HTTP works via the client–server model: the client sends a request to the server and based on that request, the server sends a particular response back to the client. This request can be anything from retrieving a web page to creating a user account from a given username and password. Individual requests are independent from each other: for a single request, a single response is sent back.
Apart from HTTP, we often see the HTTPS protocol in web addresses. This stands for Hypertext Transfer Protocol Secure and indicates that the communication has an extra layer of security, so malicious actors can’t easily interrupt it. In a previous post about SSL, we’ve explained what exactly this means and how it works. It’s important to note that everything we discuss in this article applies to HTTPS as well.
HTTP requests can be used for many different purposes, each of which is indicated with its own so-called “method.” Only a select few of these methods are frequently used and are important to know. The most prevalent method is the one you’ve used to get to this very blog: the GET method. This method, as the name suggests, is used for retrieving information from the server. One of these was sent by your browser when you clicked on a link to read this article in order to retrieve the HTML of this web page.

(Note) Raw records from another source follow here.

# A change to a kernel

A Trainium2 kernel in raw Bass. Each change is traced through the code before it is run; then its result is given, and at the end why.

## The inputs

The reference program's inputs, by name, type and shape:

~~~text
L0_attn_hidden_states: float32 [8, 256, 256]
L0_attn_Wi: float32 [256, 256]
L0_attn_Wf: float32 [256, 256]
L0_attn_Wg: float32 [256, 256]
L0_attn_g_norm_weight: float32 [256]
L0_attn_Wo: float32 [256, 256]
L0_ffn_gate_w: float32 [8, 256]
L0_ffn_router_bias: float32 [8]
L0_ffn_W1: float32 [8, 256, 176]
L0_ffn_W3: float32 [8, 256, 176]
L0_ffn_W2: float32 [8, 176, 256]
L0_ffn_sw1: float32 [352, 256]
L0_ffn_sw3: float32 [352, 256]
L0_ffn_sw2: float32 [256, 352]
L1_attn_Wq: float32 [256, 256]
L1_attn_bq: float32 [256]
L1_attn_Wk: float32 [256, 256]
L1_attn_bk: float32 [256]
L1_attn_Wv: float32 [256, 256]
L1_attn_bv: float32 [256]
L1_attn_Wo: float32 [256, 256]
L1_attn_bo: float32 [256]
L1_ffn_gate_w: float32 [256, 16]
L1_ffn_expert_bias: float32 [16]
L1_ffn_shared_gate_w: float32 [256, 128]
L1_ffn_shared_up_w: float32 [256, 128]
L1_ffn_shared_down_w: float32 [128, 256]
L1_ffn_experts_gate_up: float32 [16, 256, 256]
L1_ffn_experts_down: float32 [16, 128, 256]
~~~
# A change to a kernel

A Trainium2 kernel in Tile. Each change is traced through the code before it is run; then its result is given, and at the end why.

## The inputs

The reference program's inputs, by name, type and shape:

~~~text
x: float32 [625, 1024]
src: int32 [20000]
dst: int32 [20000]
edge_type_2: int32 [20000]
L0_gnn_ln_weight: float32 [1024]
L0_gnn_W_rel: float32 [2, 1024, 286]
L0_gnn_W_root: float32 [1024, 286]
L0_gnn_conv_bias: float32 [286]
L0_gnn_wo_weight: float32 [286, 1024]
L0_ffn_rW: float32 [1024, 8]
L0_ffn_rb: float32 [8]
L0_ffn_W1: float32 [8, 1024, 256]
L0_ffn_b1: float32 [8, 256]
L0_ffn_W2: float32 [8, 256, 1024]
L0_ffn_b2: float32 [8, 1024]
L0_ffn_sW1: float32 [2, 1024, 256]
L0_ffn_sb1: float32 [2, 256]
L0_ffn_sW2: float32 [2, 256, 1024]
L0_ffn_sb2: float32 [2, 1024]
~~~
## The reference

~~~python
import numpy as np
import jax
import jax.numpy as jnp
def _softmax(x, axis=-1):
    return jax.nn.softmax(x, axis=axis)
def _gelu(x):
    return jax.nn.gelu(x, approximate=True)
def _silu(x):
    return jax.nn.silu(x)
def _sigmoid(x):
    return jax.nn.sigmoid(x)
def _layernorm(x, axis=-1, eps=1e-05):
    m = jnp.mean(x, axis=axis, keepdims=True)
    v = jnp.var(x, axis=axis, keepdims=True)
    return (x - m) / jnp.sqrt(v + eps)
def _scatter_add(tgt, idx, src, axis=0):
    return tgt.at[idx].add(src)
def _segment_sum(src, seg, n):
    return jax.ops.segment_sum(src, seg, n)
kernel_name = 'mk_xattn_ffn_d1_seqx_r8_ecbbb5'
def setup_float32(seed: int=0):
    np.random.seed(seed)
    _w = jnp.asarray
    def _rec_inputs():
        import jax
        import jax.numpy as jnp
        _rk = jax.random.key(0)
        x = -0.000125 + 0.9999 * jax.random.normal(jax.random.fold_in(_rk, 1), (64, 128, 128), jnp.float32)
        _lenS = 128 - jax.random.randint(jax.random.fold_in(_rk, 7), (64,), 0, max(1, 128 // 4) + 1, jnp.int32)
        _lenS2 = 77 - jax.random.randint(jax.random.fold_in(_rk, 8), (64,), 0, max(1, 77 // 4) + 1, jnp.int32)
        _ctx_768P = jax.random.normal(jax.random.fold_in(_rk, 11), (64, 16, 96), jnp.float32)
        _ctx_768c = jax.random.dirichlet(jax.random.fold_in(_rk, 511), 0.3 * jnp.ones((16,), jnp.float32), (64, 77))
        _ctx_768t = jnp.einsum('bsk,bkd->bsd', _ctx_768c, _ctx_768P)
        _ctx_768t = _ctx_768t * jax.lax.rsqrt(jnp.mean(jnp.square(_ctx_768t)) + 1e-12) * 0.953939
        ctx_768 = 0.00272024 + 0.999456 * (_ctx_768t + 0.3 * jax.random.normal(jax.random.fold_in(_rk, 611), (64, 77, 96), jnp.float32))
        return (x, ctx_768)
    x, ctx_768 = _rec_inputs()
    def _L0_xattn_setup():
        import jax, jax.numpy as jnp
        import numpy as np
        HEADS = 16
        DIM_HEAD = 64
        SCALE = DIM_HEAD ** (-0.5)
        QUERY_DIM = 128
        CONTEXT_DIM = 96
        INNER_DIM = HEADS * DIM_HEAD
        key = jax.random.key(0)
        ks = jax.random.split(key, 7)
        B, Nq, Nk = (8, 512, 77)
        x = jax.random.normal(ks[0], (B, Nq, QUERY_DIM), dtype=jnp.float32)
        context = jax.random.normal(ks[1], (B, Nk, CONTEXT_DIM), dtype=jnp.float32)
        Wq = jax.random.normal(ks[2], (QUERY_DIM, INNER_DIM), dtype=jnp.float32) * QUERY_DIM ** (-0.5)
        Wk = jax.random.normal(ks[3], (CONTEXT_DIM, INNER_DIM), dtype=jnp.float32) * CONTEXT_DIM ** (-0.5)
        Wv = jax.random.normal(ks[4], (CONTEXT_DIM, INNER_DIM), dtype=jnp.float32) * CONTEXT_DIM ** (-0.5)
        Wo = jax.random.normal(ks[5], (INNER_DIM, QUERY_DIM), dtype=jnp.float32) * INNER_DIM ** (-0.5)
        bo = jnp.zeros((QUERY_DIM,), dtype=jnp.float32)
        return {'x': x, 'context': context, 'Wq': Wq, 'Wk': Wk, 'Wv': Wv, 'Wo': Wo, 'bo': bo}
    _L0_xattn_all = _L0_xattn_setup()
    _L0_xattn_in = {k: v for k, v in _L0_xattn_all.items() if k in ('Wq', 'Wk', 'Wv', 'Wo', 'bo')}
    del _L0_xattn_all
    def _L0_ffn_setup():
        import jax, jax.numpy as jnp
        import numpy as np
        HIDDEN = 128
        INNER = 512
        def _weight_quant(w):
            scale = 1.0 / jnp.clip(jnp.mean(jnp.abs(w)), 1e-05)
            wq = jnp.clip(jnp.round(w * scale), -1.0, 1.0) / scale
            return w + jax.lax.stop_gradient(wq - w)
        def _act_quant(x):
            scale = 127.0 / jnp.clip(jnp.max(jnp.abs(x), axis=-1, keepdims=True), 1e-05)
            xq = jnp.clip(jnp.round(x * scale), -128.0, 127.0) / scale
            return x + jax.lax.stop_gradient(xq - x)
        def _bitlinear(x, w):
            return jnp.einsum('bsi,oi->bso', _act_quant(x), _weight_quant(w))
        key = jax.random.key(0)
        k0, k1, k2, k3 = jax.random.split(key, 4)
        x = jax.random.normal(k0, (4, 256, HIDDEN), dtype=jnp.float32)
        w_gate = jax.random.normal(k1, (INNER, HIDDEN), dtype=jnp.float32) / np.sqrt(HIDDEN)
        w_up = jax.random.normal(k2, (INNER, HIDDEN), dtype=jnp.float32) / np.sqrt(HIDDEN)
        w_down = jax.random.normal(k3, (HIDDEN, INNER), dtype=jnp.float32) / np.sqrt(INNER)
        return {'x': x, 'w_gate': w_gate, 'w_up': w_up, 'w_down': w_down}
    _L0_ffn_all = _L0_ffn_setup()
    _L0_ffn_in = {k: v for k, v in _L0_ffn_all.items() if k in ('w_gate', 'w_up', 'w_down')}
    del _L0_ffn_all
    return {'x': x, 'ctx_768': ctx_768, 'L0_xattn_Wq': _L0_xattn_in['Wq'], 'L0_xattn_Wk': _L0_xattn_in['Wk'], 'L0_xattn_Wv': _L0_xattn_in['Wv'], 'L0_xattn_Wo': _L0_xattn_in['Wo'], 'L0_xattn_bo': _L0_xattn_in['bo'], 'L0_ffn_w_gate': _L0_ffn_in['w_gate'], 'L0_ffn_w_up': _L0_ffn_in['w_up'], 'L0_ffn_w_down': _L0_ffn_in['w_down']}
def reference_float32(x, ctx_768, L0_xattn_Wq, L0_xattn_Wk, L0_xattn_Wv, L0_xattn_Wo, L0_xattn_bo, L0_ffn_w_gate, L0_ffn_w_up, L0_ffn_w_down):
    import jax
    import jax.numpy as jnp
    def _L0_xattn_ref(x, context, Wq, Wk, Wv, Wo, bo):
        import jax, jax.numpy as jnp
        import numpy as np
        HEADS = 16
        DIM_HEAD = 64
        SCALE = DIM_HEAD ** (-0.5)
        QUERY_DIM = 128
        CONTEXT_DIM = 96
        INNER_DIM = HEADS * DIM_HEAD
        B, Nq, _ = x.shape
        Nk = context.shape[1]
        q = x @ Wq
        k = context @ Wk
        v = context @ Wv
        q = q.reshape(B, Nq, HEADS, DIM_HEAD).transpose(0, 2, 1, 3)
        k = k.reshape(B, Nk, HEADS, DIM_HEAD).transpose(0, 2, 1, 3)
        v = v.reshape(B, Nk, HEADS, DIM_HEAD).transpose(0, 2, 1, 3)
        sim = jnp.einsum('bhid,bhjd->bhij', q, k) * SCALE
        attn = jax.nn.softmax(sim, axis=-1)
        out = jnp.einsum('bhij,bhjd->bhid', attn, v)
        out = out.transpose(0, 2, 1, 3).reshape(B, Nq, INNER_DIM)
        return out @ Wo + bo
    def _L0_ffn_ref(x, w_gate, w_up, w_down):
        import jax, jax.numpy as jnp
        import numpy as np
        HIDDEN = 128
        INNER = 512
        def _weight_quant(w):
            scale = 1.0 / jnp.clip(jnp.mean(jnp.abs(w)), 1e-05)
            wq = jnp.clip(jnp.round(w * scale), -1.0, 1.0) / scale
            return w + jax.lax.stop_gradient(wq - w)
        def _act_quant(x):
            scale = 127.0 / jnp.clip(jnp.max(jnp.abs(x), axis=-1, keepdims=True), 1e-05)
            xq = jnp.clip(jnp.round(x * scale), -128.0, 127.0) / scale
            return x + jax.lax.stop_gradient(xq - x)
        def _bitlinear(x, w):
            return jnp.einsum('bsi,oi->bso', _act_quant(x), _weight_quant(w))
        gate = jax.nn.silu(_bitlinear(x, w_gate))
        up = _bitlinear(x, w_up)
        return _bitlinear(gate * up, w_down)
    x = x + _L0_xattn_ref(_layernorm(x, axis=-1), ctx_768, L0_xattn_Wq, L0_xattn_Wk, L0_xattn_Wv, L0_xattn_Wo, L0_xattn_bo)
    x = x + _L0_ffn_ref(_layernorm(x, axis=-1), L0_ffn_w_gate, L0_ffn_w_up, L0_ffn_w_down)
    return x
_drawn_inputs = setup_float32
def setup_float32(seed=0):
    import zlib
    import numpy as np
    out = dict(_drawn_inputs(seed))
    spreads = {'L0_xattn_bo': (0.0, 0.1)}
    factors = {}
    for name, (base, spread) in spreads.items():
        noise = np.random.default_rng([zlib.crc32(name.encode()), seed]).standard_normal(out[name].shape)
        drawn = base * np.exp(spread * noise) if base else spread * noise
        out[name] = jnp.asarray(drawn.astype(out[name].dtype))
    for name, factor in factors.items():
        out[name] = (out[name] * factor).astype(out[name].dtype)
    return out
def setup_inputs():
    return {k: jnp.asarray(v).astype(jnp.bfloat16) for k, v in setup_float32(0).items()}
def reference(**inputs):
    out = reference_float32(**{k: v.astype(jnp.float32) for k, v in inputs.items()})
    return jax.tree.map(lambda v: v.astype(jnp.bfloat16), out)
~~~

If, for example, you want to send information to a web server to log into an account or to fill in a form, the POST method is used. Two other often used methods are PUT and DELETE. PUT is very similar to POST but is used to update existing records rather than create new ones, and DELETE, as you might have guessed already, is used to request the deletion of certain data.

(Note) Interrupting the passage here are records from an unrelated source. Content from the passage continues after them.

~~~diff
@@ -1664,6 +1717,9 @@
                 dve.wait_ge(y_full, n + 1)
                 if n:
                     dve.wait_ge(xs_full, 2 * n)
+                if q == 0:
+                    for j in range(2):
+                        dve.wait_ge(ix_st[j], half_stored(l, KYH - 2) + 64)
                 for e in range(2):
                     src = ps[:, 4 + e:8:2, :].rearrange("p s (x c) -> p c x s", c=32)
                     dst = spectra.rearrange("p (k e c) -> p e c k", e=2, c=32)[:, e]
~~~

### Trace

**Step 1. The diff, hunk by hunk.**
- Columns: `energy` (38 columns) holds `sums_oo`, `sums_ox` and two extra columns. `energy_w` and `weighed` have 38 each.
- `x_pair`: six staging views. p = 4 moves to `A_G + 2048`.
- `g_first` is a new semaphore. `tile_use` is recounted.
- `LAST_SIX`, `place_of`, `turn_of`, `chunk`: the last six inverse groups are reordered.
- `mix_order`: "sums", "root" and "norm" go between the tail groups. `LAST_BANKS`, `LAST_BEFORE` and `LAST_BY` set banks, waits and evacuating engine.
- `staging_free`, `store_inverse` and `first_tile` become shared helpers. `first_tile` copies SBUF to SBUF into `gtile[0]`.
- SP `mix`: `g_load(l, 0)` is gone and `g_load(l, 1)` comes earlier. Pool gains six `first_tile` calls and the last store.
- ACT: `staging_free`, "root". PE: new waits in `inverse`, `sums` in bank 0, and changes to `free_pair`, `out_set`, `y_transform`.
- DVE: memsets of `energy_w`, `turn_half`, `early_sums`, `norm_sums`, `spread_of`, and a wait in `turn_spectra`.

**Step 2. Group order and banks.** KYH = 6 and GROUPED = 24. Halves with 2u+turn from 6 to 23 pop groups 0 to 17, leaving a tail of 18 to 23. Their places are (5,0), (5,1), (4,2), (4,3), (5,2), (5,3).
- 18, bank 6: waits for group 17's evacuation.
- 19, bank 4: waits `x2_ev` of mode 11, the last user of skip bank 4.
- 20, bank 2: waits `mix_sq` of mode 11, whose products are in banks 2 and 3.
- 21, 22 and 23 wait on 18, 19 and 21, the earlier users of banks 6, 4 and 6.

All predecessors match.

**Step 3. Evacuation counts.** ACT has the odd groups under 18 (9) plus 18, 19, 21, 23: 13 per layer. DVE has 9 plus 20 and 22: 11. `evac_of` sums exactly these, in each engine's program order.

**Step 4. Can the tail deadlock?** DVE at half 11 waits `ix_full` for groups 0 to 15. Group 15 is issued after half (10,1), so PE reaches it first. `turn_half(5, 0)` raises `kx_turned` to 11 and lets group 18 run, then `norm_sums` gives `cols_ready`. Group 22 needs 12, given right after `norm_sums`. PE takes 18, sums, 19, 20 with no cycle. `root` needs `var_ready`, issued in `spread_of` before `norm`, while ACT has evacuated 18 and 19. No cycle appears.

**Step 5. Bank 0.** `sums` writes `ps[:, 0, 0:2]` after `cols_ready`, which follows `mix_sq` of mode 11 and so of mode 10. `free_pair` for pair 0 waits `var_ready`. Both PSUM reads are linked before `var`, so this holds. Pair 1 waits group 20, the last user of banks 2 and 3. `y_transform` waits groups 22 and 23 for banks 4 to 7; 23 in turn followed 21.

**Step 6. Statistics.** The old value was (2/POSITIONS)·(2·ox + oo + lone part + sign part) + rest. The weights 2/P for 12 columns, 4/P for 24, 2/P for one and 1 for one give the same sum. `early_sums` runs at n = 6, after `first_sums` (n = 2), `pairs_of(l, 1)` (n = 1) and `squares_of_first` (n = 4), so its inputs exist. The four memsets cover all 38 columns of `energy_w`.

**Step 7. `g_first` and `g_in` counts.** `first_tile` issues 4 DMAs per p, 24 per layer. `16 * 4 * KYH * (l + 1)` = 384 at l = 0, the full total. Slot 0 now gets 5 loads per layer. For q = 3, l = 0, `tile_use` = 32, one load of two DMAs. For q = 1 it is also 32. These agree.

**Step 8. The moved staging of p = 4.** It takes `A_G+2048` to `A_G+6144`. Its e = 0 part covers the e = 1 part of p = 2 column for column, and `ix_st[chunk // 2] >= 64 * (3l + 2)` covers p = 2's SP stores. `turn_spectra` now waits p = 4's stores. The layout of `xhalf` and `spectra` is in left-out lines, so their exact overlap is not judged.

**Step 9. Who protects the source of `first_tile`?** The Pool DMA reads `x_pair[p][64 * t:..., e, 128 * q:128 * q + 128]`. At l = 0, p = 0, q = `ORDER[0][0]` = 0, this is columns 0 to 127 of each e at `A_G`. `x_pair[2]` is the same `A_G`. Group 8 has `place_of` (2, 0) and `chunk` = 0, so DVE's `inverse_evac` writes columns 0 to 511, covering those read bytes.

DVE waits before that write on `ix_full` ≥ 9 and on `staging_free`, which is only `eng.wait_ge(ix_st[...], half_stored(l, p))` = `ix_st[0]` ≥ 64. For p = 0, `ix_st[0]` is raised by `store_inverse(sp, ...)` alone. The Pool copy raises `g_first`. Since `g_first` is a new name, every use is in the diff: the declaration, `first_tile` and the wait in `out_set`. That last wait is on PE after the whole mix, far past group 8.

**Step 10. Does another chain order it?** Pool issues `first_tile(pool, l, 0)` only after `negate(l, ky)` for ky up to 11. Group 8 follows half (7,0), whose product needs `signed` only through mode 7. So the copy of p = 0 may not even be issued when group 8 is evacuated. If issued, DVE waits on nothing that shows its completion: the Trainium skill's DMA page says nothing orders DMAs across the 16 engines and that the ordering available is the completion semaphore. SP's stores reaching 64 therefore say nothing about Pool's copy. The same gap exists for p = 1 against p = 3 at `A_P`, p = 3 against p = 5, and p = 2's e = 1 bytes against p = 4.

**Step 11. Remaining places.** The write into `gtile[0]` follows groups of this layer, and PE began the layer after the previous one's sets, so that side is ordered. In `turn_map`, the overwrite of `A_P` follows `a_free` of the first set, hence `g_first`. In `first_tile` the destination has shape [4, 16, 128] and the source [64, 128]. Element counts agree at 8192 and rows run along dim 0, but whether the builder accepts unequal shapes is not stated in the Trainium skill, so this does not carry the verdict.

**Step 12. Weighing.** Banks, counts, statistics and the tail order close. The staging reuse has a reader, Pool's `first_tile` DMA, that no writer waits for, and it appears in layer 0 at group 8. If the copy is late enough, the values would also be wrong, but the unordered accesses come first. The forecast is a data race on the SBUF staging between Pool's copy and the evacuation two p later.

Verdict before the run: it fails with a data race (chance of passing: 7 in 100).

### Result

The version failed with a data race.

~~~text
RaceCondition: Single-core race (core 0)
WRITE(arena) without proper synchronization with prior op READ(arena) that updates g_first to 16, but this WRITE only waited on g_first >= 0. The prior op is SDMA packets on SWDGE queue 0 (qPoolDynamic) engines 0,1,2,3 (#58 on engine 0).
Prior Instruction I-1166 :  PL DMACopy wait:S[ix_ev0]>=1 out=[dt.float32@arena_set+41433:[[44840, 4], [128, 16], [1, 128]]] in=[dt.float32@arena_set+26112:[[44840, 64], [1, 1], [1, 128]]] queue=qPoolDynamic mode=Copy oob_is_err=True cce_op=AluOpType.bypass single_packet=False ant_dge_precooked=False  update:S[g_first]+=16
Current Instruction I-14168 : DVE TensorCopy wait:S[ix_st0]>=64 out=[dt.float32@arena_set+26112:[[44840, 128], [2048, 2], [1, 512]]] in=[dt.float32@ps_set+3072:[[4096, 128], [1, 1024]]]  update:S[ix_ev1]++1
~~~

But how exactly are these methods used when sending a request?
Figure 1 gives a visual representation of an HTTP request. At first, this might look daunting, but we’ll break it down and look at the individual parts. This is a request to a server which processes the text we give it and, in this case, gives us back an HTML page with our text in a heading. The first part of the request we send to this server is the request line, which is made up of three components: the method, the target and the protocol version. This line tells the server what action we want to take, in which destination that action should be taken and – to avoid confusion – what exact protocol we want to use to communicate. In our case, this is a GET request because we want to retrieve an HTML page. We’re sending this request to the (fictitious) /test endpoint using the HTTP version 1.1 protocol.
Next up are the headers. Request headers can be seen as metadata which informs the server about the data that is requested and about the client sending the request. These headers can be further divided into categories, but we’ll ignore them for now. In our request, we need to pass several headers to tell the server what our request looks like – through the Content headers – and what we expect in return from the response – through the Accept headers. The host header ensures the request is sent to the correct server.
The User-Agent header tells the server what device we’re on and what browser we use. This header looks different for each device type but commonly starts with Mozilla/5.0 to indicate that the browser is compatible with Mozilla. This is only a small selection of possible headers that can be passed with a request. For a complete overview, check out the Mozilla documentation on HTTP headers.
Finally, separated from the headers with a single empty line, is the request body. This is optional as not every request requires content to be sent to the server, but in our case we want to send some text that will be presented in a heading. This is a very simple example and the request body can be much more complex with even multiple resources.
After processing the request, the server will return a response. If the request is successful, the response might look like this:
The HTTP response is structured very similarly to a request. It starts with a status line that lets the client know which HTTP version is used and how the request has been handled through a status code and a complementing status message. These status codes are divided into five categories and indicate the success or failure of the request. Since our request was successful, we got the status code 200 with the text ‘OK’, indicating that everything has gone as planned. This and other status codes can be found in our proprietary data in which we save the response code and headers of every website we crawl.
The status line is followed by the response headers that provide information about the server and the returned content. This content is once again separated from the headers with an empty line and, in our case, contains the HTML structure for a web page with the text we’ve sent to the server in a heading.
Figure 3 shows the 20 most occurring response headers from a large sample of available websites from our proprietary data. We can see that some headers occur in almost every response. This makes sense as they contain some very generic information which most responses need, such as the timestamp of when the response was sent, the type of content it sends back or if the connection to the server will be closed or not.
Hopefully, now you know a bit more about the complex nature of the internet and what goes on behind the scenes when you visit your aunt’s blog or update your LinkedIn profile.